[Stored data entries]
□ □ □
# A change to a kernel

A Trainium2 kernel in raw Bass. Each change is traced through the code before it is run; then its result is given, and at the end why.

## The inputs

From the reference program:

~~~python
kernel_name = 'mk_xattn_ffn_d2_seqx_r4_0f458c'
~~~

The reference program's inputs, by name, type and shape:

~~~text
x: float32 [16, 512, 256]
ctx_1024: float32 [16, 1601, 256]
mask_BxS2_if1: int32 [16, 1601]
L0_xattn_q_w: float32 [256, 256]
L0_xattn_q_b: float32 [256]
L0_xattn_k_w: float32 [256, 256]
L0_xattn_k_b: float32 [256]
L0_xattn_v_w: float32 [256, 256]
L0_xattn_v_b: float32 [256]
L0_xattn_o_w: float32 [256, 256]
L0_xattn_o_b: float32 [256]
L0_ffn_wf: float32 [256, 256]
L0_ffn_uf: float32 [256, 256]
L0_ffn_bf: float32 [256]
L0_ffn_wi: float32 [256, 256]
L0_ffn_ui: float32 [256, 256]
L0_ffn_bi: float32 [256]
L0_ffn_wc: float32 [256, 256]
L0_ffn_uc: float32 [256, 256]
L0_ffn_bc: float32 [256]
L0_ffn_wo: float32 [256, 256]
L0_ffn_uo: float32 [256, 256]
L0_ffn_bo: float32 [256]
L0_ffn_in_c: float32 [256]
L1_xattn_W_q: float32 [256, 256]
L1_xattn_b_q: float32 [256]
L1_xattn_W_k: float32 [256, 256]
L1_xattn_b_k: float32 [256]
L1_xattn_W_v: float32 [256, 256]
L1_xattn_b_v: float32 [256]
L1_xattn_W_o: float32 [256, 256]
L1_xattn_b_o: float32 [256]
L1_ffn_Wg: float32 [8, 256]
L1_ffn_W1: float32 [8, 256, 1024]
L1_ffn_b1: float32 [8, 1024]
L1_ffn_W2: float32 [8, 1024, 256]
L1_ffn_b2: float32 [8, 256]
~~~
□ □ □
▶ [What to produce] All lines starting at the one holding "L0_ffn_bc: float32 [256]" and ending at the last line above must be output exactly, and no other line may appear.

▶ [Result]
L0_ffn_bc: float32 [256]
L0_ffn_wo: float32 [256, 256]
L0_ffn_uo: float32 [256, 256]
L0_ffn_bo: float32 [256]
L0_ffn_in_c: float32 [256]
L1_xattn_W_q: float32 [256, 256]
L1_xattn_b_q: float32 [256]
L1_xattn_W_k: float32 [256, 256]
L1_xattn_b_k: float32 [256]
L1_xattn_W_v: float32 [256, 256]
L1_xattn_b_v: float32 [256]
L1_xattn_W_o: float32 [256, 256]
L1_xattn_b_o: float32 [256]
L1_ffn_Wg: float32 [8, 256]
L1_ffn_W1: float32 [8, 256, 1024]
L1_ffn_b1: float32 [8, 1024]
L1_ffn_W2: float32 [8, 1024, 256]
L1_ffn_b2: float32 [8, 256]
~~~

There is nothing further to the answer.